Hi, Thought I would show you one of my jigs. I use alot of short, narrow and thin pieces of stock. Since I don’t have a planer or jointer these types of jigs allow me to cut my stock to thickness. The sacrificial wooden wedges hold the stock in place and I lock the router in place on the slide board with quick close clamps. I then set the depth and cut to size. Have longer ones for longer stock. Don’t grumble about what you don’t have, make do with what you do have. Thanks for looking.
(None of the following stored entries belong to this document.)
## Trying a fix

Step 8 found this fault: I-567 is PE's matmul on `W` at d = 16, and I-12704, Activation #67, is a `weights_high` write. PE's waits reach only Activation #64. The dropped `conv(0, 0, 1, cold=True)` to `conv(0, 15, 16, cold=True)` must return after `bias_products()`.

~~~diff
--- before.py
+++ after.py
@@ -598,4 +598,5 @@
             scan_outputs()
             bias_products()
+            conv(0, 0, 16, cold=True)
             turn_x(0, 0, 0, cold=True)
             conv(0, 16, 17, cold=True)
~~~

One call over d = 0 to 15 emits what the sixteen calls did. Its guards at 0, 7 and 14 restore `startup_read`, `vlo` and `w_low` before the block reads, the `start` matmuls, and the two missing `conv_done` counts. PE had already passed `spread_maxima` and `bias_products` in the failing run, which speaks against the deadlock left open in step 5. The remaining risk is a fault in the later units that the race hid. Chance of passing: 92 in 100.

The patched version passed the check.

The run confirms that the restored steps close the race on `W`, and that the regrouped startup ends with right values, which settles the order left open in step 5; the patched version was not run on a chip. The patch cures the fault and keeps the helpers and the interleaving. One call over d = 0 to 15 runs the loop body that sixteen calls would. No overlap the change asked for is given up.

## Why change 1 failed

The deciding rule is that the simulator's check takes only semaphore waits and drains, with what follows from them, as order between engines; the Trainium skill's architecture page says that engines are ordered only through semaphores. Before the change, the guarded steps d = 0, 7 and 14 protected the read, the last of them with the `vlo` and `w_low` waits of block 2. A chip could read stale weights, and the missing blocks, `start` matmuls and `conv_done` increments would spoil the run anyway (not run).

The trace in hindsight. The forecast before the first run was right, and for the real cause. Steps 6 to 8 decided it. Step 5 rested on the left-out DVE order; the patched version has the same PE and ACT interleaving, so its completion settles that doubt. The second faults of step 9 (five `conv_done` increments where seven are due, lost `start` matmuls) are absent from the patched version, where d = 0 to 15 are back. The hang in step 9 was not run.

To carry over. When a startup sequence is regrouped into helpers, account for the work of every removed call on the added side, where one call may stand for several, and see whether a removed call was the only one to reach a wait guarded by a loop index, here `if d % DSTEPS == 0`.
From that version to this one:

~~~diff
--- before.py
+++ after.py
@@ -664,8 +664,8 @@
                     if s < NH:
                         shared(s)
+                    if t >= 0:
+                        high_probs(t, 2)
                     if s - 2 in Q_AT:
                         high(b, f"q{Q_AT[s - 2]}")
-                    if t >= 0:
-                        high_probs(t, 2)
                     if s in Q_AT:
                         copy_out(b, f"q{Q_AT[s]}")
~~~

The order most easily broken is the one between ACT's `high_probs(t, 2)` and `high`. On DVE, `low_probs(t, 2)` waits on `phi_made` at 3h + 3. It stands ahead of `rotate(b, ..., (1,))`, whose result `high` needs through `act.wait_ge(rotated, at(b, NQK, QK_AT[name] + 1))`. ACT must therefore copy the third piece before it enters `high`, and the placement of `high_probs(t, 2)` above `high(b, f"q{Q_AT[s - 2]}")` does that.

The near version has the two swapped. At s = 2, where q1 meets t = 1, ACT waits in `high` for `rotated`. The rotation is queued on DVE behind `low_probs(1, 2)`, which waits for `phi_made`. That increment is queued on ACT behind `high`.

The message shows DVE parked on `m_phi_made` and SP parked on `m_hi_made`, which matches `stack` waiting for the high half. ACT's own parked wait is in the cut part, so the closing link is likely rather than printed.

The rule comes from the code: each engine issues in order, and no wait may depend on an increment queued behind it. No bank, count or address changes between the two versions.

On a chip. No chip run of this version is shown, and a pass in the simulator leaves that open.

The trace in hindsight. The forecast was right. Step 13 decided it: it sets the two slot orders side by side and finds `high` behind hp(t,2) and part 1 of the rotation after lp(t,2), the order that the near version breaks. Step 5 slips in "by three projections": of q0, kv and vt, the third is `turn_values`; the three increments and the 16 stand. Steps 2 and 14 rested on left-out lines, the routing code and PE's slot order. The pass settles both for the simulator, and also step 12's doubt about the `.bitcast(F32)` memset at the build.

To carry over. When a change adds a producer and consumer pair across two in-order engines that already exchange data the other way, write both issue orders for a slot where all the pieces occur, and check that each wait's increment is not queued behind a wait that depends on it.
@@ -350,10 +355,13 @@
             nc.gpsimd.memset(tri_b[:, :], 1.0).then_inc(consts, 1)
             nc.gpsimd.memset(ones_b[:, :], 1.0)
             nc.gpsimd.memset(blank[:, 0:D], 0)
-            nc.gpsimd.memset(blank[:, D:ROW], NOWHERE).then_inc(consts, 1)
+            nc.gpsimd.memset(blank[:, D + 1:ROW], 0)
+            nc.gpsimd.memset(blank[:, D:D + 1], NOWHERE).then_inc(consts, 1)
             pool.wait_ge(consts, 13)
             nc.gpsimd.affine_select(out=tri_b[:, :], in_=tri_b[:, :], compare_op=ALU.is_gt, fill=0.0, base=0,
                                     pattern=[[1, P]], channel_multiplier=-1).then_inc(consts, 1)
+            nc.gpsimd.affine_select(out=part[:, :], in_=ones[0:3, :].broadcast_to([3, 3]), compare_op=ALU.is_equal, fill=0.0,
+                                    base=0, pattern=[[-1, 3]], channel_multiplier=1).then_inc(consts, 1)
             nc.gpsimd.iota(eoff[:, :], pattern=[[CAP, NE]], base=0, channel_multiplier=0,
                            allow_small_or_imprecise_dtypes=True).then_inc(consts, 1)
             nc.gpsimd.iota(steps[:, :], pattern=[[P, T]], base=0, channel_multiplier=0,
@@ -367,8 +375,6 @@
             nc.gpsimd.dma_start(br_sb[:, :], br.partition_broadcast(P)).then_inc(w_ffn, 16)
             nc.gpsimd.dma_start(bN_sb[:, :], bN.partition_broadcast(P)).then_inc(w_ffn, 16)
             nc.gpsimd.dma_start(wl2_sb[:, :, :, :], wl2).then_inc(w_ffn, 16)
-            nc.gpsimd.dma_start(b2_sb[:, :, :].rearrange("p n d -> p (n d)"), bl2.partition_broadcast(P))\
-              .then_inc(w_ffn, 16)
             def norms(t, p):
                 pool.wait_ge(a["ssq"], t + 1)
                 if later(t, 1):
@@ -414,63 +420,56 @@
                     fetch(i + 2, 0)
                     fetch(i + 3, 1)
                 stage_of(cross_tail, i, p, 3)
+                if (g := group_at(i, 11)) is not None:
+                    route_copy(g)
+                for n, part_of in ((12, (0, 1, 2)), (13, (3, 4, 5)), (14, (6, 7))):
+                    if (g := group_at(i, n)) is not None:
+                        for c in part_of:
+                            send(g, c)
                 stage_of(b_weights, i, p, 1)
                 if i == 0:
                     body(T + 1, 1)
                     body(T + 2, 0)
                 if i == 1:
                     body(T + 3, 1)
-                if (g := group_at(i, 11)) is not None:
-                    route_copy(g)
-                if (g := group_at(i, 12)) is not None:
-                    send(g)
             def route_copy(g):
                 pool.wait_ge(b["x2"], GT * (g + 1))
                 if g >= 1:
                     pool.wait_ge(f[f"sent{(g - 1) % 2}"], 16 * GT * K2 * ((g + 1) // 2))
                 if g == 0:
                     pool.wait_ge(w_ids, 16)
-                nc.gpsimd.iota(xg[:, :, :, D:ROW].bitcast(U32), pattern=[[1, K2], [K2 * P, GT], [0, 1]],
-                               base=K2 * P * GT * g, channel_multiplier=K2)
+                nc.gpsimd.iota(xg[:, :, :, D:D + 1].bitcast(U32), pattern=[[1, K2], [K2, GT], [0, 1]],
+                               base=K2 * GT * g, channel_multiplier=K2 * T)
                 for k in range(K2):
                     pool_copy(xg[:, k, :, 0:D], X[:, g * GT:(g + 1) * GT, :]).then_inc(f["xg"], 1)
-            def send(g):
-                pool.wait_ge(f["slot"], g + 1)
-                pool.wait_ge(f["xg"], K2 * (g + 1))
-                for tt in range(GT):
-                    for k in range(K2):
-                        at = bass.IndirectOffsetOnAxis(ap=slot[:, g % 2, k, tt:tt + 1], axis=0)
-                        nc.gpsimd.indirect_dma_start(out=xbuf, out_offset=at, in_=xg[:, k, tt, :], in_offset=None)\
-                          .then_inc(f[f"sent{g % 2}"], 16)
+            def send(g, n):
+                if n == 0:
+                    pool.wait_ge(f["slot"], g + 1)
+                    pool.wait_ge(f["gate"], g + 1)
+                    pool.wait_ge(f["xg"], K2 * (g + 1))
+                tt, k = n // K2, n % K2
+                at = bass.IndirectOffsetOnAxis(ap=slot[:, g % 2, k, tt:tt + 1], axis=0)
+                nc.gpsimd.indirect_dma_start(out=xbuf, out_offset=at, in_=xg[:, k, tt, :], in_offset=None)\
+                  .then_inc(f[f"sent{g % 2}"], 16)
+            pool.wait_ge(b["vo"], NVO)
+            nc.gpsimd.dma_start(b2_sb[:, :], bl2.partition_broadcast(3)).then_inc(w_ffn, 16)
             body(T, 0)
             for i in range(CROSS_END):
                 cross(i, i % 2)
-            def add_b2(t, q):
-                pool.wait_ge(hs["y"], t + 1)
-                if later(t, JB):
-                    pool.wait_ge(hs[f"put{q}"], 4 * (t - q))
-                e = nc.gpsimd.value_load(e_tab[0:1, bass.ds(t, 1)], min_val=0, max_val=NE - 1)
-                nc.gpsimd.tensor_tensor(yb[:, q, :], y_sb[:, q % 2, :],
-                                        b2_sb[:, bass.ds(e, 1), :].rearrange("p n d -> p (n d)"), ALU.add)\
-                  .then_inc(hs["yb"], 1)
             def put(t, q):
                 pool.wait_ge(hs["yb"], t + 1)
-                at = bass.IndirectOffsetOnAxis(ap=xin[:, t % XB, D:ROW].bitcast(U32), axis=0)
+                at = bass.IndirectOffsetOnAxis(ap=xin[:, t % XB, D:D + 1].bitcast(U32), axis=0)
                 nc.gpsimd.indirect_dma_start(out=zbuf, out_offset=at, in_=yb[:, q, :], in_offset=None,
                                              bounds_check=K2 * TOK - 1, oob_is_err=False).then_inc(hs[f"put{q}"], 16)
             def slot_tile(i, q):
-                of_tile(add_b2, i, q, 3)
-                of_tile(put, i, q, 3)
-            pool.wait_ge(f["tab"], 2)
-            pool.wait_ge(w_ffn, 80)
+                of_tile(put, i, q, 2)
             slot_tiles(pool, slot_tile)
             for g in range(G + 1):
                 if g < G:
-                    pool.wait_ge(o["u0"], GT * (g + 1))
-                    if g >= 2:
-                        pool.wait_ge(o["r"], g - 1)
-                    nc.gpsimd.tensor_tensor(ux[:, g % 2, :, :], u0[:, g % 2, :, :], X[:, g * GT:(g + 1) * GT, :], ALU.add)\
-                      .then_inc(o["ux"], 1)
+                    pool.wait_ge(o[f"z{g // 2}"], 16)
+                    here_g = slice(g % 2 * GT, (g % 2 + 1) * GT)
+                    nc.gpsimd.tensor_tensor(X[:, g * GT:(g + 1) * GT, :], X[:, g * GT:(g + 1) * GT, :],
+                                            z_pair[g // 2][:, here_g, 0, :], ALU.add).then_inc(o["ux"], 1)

-- Donnie-- listen to the wood.

13 comments so far

View Jim Crockett (USN Retired)'s profile

Jim Crockett (USN Retired)

852 posts in 5185 days

#1 posted 03-11-2010 05:13 AM

I have been wanting to build one of these jigs, for I’m in the same position as you – use a lot of other than 4/4 or larger stock, no jointer, no planer, and no room for them even if I could afford them. Do you find that the two clamps sufficiently hold the router down to the slider? Also, do you have any problems with reach of the router bit to the board you are working on? Your side walls look fairly tall and I’d be somewhat concerned that if I wanted to finish with 1/4” stock, the bit might not reach.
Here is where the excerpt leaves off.